Extracted data: Begin

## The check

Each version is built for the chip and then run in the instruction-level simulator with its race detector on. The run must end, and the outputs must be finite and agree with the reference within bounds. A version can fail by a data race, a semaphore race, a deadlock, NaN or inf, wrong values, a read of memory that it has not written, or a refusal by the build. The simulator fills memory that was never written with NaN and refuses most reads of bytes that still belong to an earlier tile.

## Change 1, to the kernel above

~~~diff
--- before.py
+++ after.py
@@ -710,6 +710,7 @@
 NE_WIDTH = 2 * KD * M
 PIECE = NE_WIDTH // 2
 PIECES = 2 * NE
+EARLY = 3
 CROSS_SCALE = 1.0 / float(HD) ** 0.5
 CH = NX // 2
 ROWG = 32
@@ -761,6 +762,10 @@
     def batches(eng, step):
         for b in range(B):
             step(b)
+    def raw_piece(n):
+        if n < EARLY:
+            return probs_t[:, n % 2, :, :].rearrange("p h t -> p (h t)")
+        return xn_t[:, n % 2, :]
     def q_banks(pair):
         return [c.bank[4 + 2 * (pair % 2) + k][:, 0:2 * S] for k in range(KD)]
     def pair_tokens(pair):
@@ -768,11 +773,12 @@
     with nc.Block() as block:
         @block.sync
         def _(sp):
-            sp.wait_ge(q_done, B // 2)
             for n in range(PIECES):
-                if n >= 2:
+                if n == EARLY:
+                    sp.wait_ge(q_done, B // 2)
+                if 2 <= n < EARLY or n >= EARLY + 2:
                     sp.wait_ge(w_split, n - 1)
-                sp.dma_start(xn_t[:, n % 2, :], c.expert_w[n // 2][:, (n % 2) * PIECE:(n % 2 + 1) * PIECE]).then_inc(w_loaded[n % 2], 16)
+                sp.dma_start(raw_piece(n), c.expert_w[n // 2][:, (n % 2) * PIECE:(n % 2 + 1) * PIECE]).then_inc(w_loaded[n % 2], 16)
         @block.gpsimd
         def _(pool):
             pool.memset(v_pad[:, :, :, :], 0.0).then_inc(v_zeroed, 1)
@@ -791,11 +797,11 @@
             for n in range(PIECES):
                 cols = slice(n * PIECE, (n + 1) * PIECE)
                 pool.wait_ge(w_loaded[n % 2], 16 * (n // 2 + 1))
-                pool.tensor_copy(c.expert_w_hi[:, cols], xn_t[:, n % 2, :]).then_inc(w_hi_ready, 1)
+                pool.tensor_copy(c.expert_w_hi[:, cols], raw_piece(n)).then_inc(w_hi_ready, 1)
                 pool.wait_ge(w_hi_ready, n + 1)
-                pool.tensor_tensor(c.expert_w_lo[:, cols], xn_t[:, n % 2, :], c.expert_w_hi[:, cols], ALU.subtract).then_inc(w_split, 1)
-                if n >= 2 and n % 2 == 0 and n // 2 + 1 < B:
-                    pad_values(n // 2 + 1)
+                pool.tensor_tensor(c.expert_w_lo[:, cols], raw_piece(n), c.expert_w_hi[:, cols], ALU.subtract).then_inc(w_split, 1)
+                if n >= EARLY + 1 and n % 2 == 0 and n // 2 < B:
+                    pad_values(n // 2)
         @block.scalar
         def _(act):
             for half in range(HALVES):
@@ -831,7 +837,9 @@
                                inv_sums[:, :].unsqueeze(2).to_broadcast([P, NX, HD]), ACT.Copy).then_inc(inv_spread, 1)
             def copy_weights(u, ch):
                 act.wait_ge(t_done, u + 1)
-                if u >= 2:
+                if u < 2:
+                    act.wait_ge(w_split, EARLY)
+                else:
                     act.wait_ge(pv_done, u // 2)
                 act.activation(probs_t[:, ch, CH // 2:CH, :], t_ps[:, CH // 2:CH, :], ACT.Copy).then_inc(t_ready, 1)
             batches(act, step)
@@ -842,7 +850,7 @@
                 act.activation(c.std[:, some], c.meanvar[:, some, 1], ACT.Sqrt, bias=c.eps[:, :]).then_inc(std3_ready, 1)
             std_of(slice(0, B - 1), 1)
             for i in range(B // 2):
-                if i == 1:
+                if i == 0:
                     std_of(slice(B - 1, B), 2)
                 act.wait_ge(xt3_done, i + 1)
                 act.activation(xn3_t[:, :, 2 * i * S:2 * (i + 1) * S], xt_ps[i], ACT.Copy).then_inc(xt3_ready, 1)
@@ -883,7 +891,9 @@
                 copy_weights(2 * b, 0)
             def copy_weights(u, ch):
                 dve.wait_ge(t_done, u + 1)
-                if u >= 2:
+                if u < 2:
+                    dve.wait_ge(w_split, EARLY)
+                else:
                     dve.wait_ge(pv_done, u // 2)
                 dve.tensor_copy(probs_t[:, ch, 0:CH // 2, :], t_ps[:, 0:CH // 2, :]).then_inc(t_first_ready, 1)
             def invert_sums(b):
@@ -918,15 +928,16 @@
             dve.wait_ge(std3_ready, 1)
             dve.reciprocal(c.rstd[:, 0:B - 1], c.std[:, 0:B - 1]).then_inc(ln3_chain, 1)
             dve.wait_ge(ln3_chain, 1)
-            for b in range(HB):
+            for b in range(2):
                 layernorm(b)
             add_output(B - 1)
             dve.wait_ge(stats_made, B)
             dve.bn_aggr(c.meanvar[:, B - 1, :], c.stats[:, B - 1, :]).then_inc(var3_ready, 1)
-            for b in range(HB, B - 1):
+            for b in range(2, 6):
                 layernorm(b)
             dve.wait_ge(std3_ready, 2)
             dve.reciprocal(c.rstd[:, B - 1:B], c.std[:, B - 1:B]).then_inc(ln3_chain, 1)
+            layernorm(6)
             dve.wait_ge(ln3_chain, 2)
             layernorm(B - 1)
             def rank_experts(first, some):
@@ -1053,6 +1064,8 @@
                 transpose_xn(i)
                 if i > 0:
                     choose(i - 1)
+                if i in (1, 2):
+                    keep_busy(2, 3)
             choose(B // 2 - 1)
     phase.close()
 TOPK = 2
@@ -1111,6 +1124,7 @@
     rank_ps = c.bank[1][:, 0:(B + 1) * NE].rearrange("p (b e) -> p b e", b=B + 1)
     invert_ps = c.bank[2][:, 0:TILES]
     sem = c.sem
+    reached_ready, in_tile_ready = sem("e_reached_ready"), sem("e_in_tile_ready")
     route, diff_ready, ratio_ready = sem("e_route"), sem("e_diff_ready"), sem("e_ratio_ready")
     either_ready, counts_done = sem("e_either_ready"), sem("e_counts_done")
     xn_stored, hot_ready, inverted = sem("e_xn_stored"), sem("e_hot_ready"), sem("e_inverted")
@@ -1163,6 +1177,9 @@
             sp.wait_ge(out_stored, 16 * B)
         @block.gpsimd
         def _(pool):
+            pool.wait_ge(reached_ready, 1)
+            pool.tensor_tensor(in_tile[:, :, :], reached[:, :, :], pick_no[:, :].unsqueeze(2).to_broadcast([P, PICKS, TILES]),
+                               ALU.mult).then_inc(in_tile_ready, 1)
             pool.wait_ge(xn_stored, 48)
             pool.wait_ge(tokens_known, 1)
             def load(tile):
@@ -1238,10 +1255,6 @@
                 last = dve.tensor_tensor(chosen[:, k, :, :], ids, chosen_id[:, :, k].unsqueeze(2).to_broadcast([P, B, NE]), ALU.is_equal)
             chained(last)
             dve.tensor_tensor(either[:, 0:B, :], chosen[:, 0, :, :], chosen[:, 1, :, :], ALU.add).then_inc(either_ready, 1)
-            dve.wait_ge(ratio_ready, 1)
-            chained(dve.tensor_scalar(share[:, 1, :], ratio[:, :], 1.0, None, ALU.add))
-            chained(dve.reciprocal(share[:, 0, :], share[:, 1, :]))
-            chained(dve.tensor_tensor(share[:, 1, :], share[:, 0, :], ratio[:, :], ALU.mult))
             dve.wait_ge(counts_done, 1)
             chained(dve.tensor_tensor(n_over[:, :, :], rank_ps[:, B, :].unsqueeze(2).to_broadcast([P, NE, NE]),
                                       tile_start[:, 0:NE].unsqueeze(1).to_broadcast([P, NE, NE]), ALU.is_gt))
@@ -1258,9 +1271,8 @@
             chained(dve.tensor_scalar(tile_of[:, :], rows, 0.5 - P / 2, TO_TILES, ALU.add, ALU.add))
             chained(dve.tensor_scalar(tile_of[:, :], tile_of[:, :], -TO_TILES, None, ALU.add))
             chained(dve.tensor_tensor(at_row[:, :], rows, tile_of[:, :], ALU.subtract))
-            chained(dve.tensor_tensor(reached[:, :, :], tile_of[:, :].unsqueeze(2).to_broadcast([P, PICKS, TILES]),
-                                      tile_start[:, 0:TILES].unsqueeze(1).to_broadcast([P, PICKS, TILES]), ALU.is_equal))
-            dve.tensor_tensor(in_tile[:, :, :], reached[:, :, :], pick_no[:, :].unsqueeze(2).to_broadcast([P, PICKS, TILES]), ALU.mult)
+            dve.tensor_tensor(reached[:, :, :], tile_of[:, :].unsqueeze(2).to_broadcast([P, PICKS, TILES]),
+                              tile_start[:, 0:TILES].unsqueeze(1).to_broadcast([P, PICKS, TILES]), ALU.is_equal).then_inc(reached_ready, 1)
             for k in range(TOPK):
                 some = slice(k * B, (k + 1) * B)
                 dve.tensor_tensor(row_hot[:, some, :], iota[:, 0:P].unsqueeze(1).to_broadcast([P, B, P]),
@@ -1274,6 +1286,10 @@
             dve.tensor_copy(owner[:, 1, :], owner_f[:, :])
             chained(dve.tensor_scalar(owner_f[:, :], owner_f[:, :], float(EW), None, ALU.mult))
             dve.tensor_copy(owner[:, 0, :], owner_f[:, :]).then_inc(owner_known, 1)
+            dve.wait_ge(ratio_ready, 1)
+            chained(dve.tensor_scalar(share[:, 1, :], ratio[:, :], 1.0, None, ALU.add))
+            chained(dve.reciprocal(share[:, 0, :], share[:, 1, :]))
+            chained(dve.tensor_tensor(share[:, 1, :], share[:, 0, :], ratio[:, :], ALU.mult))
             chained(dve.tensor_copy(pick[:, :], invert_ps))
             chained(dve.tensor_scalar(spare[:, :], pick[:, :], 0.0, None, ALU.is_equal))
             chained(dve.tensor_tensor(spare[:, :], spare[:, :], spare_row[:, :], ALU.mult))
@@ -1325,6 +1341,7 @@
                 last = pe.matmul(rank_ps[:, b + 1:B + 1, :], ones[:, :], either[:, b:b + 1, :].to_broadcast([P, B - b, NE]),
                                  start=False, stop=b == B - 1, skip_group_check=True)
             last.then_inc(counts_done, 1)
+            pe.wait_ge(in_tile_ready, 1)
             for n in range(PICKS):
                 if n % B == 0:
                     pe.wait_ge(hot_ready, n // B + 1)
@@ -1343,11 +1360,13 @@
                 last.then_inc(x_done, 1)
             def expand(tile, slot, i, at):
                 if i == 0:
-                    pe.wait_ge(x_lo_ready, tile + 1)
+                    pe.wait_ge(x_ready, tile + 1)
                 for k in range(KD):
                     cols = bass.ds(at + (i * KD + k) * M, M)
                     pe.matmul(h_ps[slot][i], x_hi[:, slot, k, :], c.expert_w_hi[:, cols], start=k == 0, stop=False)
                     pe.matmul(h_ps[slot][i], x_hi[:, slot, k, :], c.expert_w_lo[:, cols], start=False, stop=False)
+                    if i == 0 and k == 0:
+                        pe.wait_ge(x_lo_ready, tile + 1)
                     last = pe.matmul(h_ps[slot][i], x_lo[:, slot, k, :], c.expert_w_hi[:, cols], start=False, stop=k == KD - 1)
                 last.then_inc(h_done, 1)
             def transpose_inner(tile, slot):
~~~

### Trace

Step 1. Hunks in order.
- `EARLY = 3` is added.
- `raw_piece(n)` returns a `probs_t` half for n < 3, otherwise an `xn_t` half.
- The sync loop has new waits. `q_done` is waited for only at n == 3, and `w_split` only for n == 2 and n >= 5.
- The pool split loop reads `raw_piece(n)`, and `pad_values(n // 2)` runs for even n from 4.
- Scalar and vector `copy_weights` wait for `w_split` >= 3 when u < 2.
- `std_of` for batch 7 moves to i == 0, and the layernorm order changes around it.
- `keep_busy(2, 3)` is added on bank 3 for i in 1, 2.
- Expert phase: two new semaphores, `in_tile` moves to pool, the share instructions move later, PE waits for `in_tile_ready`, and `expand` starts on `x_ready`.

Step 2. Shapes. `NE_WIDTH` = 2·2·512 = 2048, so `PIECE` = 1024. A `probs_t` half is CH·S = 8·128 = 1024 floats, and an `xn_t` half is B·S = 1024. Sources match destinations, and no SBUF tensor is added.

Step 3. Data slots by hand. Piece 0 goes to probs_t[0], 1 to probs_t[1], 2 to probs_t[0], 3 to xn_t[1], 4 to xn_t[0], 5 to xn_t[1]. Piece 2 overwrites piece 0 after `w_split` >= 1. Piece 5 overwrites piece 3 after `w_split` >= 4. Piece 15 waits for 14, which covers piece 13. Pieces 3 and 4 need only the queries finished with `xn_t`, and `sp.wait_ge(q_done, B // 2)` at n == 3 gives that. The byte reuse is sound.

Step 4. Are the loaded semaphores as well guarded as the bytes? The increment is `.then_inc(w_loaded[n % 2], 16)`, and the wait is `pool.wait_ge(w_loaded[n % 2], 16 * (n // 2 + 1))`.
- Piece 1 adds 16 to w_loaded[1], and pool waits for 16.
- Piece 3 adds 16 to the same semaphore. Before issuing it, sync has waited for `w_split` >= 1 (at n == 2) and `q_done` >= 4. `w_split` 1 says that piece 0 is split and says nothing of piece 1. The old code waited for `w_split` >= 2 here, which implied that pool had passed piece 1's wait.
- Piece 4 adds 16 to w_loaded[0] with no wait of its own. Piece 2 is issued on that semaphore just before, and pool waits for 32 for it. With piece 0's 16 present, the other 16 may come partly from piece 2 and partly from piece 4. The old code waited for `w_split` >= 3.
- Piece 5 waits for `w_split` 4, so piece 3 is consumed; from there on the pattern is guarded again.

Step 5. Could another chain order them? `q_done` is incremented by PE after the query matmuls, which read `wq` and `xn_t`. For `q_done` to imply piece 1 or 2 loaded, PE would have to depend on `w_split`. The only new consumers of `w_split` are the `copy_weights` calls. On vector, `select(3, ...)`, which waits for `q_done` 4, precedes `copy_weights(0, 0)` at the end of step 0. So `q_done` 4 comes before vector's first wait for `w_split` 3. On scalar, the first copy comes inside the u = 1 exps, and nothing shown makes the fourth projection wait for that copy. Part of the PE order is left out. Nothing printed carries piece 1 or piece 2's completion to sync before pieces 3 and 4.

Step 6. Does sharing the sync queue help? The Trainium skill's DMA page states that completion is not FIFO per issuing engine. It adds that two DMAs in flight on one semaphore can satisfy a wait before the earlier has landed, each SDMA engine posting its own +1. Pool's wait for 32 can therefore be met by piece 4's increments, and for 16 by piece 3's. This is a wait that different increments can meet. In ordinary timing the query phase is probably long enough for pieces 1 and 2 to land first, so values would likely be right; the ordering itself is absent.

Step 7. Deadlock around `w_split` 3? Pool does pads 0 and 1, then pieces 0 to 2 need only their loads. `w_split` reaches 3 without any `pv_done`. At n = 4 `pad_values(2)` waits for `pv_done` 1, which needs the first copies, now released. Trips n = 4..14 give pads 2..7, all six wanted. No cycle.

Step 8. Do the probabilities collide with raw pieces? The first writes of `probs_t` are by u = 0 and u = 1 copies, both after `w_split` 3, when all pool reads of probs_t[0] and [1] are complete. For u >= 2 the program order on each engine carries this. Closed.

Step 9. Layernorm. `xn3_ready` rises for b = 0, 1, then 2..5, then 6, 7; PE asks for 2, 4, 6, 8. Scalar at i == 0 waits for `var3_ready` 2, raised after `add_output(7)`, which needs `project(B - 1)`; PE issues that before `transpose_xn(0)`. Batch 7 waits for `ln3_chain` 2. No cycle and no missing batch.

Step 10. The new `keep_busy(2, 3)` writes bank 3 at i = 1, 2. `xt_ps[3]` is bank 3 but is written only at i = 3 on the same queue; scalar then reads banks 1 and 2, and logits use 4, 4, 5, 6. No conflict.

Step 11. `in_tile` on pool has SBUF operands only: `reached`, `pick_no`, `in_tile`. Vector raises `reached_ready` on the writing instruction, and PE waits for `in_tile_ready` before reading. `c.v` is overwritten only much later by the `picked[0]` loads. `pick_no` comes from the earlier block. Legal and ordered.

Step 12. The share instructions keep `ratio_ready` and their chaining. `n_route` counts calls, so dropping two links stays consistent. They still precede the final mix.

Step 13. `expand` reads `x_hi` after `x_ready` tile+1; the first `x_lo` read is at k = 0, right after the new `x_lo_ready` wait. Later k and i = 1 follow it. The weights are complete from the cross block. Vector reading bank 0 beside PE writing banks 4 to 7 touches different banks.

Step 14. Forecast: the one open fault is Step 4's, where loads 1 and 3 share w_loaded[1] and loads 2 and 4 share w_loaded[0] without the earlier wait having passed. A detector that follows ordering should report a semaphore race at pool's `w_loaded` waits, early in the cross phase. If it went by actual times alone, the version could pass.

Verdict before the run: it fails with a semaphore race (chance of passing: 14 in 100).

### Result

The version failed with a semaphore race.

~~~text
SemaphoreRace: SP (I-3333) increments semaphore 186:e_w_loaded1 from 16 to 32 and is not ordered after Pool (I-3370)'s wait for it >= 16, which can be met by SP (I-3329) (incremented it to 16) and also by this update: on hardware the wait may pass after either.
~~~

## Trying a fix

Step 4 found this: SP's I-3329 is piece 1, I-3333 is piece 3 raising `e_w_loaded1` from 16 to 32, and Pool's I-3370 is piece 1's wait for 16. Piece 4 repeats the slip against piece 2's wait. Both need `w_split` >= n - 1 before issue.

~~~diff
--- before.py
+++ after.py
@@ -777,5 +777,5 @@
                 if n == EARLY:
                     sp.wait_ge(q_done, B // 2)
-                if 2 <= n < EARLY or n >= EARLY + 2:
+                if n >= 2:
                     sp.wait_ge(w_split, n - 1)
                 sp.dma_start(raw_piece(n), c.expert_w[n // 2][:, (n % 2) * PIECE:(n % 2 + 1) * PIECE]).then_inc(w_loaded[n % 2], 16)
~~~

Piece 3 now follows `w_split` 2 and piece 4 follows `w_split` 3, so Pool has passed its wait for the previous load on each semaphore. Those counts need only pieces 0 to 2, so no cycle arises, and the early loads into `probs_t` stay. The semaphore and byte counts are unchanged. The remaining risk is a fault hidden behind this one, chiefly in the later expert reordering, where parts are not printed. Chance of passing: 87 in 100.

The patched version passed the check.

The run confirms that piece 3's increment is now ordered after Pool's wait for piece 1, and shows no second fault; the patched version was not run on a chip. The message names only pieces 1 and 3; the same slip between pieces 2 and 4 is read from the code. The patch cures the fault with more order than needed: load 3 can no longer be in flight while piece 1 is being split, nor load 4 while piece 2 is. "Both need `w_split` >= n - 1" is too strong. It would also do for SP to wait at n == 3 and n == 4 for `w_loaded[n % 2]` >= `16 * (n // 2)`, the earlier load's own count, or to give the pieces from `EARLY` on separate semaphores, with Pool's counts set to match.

Extracted data: End

• **What the task requires**:
What lines hold the string "reciprocal"? Pick them out of the data.

• **Response to this exercise**:
             dve.reciprocal(c.rstd[:, 0:B - 1], c.std[:, 0:B - 1]).then_inc(ln3_chain, 1)
             dve.reciprocal(c.rstd[:, B - 1:B], c.std[:, B - 1:B]).then_inc(ln3_chain, 1)
-            chained(dve.reciprocal(share[:, 0, :], share[:, 1, :]))
+            chained(dve.reciprocal(share[:, 0, :], share[:, 1, :]))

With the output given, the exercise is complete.